Fingerprint Core Point Detection Algorithm and Implementation

Resource Overview

Fingerprint Core Point Detection with Directional Field Analysis and Skeletonization Techniques

Detailed Documentation

Fingerprint core point detection serves as a critical preprocessing step in biometric identification systems. This technology locates core points (typically the central points with maximum ridge curvature) in fingerprint images by analyzing ridge characteristics, establishing the foundation for subsequent feature matching operations.

The core implementation comprises two key phases:

Directional Field Calculation Phase This stage computes the ridge orientation for each pixel in the fingerprint image using local gradient analysis or frequency-domain methods, forming a directional field matrix. Singular points (such as core points and delta points) manifest as abrupt change regions in the directional field. Preliminary candidate regions can be identified by analyzing directional field consistency or Poincaré index calculations. In code implementation, this typically involves using gradient operators (like Sobel filters) to compute orientation angles, followed by spatial averaging to create a coherent directional map.

Skeletonization Preprocessing Phase The Zhang-Suen classical thinning algorithm is applied to extract skeletons from binarized fingerprint images. This algorithm employs iterative erosion operations to remove boundary pixels while preserving single-pixel-width ridge skeletons. The implementation requires alternating between two sub-iteration patterns that examine different pixel neighborhoods, ensuring precise localization of central intersections in ridge topology during core point detection. The algorithm maintains connectivity while progressively thinning ridges to their central lines.
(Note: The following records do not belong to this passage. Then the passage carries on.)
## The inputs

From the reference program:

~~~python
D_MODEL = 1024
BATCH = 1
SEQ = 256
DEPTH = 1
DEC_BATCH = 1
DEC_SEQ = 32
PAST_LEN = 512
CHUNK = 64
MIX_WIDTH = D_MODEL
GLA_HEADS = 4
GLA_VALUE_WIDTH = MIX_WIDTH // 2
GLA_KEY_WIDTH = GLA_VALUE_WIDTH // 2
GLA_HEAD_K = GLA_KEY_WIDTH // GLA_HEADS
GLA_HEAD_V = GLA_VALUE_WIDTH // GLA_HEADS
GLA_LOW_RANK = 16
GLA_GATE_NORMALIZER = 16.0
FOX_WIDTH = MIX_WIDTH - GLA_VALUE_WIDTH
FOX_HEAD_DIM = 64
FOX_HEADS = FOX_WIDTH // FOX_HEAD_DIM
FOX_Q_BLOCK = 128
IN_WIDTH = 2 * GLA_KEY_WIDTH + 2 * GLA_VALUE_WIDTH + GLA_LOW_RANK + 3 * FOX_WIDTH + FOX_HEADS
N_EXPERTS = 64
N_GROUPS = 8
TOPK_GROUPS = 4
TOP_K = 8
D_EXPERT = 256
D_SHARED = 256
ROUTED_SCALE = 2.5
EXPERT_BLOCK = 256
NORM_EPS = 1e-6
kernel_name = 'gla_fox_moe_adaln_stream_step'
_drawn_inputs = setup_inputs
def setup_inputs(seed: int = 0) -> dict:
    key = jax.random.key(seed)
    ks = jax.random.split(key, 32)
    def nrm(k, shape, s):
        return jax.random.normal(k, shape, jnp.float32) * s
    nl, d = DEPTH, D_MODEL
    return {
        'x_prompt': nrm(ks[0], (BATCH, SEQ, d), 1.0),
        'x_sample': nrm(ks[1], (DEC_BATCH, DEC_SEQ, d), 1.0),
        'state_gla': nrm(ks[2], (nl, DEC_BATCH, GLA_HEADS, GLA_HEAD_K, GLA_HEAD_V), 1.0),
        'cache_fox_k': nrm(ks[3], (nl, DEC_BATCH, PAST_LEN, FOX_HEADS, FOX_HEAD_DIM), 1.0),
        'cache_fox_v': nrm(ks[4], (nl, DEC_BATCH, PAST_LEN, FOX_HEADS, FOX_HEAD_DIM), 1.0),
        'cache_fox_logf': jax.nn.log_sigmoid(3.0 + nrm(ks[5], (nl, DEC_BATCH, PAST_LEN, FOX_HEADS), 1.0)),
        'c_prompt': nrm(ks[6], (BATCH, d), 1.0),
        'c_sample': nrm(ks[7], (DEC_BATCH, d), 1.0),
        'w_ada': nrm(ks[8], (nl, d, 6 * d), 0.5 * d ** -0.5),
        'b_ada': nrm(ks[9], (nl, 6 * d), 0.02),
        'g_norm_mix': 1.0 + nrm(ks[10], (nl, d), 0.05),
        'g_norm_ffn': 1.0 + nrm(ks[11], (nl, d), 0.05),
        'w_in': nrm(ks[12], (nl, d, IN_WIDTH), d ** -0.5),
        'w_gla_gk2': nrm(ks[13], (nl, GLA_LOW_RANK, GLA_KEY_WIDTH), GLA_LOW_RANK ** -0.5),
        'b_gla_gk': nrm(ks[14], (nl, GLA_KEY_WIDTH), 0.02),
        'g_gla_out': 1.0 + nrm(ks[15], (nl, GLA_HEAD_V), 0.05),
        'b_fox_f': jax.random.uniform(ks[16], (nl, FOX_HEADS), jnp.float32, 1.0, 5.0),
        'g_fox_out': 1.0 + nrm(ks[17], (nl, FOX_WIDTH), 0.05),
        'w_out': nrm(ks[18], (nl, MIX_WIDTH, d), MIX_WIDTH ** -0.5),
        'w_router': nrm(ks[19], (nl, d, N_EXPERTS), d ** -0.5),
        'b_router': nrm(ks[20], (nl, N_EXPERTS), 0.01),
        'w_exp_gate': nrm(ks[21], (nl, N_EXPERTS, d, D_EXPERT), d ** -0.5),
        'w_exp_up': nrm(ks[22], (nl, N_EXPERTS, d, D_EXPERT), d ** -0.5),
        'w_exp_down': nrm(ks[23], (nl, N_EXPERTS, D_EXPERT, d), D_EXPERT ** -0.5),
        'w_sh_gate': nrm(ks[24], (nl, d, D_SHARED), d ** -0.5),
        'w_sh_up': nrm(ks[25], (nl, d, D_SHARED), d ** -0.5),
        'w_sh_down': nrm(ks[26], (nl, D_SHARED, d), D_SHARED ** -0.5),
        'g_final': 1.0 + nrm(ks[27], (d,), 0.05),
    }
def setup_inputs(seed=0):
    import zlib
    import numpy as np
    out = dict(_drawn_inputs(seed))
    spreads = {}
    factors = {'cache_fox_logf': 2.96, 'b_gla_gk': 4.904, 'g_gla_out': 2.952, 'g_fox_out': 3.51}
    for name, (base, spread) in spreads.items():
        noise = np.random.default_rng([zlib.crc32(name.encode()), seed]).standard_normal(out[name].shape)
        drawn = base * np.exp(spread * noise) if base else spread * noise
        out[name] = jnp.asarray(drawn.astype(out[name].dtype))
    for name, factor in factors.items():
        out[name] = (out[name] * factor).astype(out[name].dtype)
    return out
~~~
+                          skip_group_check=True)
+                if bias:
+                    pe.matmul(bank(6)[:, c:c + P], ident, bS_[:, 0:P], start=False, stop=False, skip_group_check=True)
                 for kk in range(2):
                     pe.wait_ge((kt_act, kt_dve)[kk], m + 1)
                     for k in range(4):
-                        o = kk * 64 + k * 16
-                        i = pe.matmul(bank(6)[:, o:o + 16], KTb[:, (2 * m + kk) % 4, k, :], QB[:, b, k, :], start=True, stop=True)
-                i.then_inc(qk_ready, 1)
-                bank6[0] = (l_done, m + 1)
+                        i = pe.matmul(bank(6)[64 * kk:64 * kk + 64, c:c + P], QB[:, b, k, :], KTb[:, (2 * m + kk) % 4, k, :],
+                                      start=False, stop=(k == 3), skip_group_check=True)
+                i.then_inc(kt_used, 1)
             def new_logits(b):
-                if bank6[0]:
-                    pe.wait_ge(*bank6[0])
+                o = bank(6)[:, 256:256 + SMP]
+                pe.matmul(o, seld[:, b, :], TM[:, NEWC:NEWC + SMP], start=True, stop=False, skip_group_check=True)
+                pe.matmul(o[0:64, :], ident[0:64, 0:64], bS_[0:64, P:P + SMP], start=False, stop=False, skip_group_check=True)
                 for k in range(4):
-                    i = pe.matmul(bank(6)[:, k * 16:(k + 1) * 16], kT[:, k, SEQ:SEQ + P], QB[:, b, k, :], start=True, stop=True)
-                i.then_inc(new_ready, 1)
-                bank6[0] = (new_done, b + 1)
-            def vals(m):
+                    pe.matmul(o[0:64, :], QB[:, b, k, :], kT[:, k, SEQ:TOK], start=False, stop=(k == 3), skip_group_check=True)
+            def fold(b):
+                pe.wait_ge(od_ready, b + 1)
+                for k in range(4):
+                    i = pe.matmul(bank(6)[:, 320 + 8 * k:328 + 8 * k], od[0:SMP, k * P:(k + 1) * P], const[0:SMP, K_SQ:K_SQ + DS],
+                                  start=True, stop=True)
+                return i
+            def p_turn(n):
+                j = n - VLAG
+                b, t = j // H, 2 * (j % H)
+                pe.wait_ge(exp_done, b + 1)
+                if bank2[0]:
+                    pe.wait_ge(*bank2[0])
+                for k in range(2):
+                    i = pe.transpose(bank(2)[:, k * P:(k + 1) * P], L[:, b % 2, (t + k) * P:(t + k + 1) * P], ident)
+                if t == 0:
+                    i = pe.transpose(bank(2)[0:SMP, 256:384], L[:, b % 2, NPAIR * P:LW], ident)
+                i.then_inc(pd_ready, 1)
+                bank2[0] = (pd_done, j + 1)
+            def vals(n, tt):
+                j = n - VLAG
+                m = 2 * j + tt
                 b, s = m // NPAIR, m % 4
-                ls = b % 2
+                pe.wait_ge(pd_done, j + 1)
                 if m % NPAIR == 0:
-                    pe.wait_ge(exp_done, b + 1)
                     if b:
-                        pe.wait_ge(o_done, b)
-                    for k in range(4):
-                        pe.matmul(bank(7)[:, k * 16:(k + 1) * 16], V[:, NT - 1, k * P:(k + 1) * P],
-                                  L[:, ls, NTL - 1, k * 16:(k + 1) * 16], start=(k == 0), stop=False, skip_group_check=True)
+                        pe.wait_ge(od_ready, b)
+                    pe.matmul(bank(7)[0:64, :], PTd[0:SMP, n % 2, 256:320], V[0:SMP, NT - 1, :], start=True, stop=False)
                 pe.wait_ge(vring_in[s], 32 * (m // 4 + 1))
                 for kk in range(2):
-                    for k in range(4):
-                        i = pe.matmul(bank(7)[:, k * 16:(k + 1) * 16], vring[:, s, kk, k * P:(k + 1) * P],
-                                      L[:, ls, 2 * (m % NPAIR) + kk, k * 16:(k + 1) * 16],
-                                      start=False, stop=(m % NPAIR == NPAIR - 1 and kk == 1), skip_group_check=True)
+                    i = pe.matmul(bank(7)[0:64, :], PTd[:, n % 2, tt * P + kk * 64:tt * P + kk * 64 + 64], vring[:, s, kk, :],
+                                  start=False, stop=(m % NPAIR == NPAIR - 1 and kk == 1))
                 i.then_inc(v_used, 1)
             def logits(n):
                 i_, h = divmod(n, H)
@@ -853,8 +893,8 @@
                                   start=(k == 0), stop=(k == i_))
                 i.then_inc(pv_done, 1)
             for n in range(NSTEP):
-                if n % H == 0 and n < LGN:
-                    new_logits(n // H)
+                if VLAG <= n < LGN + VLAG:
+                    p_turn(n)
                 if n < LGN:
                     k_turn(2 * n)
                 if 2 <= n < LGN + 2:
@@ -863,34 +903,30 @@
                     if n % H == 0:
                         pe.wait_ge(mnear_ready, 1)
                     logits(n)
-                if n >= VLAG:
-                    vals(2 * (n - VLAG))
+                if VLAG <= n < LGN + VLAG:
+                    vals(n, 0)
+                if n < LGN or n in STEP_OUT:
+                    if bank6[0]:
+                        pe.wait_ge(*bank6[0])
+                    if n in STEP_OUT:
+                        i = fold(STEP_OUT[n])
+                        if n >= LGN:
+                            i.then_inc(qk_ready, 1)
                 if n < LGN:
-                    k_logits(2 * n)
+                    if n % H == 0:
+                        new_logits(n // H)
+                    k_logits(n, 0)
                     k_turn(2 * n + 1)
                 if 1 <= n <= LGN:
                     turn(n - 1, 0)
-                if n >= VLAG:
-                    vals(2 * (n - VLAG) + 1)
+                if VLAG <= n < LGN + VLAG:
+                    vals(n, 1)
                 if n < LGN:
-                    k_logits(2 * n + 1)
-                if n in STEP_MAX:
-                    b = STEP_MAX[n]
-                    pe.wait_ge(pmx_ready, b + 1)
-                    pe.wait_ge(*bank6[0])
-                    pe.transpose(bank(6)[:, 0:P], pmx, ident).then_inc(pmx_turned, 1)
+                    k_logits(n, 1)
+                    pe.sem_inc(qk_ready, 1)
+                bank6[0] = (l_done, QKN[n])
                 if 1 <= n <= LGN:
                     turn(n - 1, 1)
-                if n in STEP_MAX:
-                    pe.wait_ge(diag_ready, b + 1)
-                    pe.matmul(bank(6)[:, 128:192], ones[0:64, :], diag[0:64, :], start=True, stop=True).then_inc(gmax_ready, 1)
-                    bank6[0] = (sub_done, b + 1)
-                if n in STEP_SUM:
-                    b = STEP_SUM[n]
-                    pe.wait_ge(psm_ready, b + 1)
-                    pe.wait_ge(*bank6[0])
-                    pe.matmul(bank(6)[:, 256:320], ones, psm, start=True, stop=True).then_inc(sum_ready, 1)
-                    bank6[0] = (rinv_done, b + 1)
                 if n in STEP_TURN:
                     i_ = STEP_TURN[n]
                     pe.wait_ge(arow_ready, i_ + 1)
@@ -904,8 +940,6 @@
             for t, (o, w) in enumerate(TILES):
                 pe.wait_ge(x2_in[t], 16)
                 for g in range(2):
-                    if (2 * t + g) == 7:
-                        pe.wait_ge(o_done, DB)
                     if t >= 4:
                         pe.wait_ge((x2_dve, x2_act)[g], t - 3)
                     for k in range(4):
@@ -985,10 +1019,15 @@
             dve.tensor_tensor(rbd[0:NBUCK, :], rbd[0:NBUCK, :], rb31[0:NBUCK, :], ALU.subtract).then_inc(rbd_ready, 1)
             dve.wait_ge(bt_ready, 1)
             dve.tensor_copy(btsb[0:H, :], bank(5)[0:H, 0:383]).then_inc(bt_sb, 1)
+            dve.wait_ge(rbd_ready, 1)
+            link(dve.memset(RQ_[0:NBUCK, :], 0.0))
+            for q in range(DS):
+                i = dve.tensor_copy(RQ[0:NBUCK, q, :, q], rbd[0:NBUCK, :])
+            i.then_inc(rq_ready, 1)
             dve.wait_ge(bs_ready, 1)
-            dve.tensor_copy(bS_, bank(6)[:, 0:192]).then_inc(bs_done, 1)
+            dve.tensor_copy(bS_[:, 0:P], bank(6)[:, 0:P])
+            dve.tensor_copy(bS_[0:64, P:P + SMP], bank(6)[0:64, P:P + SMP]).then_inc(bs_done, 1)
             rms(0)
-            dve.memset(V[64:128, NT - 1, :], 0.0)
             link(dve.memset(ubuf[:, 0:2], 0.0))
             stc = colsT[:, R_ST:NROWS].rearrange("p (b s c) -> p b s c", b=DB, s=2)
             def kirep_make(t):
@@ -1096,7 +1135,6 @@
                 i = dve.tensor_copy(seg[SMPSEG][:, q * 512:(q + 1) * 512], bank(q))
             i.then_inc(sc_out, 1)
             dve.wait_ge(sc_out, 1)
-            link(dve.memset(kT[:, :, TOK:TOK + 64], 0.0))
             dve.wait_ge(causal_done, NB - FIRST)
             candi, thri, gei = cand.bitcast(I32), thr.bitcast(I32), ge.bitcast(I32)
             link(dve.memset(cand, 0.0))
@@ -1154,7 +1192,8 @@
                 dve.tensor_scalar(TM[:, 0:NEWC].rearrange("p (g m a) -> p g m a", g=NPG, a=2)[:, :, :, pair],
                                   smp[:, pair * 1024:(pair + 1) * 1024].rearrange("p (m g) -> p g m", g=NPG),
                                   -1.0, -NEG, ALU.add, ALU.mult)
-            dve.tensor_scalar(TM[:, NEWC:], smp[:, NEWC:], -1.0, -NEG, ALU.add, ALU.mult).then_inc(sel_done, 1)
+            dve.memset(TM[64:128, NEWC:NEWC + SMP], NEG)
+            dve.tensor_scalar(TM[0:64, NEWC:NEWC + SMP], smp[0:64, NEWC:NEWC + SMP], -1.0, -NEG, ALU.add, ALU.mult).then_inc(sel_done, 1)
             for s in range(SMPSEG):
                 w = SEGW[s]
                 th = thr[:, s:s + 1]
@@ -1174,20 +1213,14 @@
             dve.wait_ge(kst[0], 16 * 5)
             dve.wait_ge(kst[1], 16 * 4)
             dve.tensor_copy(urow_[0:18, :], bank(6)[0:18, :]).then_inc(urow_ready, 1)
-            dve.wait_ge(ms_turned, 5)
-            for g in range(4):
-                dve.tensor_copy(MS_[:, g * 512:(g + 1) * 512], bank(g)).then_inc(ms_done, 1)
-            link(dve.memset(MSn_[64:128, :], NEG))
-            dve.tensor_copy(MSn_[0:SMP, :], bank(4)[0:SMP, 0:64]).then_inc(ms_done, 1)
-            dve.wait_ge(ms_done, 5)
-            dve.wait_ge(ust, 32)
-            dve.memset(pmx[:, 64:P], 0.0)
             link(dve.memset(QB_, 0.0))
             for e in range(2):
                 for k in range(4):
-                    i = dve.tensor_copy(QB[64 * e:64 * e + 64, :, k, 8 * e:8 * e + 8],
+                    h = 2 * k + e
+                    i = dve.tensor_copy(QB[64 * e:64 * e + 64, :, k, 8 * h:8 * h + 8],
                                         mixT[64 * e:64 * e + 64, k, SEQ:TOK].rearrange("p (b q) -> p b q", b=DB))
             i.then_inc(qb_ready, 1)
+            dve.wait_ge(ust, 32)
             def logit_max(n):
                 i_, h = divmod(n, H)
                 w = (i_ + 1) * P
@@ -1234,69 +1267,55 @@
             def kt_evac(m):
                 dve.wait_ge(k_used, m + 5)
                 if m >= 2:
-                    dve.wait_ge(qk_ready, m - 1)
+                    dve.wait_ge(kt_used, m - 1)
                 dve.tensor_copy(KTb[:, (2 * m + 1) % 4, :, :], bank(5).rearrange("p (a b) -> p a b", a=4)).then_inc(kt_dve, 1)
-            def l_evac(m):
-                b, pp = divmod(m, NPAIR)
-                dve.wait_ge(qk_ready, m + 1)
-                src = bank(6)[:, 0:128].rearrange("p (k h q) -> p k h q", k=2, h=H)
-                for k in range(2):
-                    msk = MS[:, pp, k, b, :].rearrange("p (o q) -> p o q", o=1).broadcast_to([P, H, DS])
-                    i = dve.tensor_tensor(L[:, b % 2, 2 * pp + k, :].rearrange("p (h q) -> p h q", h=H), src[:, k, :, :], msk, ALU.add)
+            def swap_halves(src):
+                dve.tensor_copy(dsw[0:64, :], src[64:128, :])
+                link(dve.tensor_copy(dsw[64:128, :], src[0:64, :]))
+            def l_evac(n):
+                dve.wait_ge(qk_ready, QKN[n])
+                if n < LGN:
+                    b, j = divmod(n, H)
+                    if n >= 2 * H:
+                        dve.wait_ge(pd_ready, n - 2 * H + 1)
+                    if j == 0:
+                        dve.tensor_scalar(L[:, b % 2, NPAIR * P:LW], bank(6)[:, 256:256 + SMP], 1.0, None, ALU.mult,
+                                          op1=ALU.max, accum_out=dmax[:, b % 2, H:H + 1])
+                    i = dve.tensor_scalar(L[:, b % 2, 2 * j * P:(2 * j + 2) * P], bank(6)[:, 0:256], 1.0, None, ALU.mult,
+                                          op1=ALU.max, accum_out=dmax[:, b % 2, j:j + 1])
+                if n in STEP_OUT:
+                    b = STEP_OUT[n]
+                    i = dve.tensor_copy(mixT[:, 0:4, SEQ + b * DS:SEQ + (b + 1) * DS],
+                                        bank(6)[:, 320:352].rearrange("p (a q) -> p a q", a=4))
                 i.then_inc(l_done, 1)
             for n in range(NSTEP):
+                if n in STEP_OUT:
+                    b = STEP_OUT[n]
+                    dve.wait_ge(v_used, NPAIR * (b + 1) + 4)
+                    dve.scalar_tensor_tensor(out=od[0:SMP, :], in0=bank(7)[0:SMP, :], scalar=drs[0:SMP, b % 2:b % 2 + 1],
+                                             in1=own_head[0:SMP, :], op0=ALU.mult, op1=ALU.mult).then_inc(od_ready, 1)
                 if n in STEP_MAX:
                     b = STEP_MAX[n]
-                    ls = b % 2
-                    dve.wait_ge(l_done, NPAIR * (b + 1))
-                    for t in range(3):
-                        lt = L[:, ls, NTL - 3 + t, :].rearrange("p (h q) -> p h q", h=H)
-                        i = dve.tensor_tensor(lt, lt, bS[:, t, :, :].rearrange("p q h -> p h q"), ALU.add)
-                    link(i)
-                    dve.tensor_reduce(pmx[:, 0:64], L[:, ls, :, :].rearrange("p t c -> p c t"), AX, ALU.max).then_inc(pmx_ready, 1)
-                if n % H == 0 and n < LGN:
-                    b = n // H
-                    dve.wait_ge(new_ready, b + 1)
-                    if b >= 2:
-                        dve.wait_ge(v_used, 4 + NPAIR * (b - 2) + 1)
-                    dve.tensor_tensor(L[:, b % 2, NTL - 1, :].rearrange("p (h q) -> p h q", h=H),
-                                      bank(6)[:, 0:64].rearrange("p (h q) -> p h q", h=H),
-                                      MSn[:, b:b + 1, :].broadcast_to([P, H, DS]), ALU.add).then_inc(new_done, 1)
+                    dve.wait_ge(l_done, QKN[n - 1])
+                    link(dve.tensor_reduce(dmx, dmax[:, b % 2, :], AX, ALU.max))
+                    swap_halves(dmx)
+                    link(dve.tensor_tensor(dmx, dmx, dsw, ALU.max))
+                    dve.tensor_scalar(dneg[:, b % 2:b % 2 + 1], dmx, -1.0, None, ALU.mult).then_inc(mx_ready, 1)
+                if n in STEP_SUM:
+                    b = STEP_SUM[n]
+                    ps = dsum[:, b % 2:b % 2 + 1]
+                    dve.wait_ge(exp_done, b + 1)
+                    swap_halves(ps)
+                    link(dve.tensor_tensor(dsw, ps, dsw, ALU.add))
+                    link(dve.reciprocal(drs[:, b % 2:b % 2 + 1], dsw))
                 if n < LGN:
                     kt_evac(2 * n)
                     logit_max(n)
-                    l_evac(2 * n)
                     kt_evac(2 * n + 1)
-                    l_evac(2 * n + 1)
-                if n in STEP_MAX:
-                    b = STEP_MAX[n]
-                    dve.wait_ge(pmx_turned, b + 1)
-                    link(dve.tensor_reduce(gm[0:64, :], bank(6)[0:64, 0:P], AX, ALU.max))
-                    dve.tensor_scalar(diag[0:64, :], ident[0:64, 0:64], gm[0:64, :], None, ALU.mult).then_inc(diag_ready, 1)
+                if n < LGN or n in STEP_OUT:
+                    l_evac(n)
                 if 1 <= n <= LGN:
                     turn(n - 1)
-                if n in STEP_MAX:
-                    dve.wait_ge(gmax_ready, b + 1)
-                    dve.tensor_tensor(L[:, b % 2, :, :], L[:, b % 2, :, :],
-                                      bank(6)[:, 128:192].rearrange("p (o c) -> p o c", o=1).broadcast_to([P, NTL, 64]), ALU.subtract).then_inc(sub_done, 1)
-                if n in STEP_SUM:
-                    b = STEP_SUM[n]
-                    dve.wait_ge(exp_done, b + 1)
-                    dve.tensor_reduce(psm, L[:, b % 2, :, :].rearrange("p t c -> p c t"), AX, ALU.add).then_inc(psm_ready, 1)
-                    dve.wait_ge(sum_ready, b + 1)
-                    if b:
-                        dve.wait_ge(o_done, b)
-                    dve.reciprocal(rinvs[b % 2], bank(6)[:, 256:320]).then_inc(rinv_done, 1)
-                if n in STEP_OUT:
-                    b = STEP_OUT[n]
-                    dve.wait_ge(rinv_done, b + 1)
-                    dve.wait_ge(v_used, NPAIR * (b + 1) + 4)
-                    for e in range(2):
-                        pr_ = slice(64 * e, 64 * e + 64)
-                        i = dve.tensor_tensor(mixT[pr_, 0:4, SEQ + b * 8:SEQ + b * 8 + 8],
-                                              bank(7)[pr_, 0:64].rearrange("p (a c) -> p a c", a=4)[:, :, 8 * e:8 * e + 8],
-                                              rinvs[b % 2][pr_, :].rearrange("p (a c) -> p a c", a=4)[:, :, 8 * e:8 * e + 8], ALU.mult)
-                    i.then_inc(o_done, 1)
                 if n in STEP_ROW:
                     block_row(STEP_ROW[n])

The technical highlight lies in the synergistic combination of directional field analysis and skeletonization processing: the directional field provides macroscopic ridge flow characteristics, while the skeletonized structure reveals microscopic topological features. Their integration effectively distinguishes genuine core points from pseudo-feature points caused by noise. Practical applications should incorporate confidence scoring mechanisms to eliminate false detections in low-quality image regions, often implemented through reliability thresholds based on directional coherence measures and skeleton connectivity checks.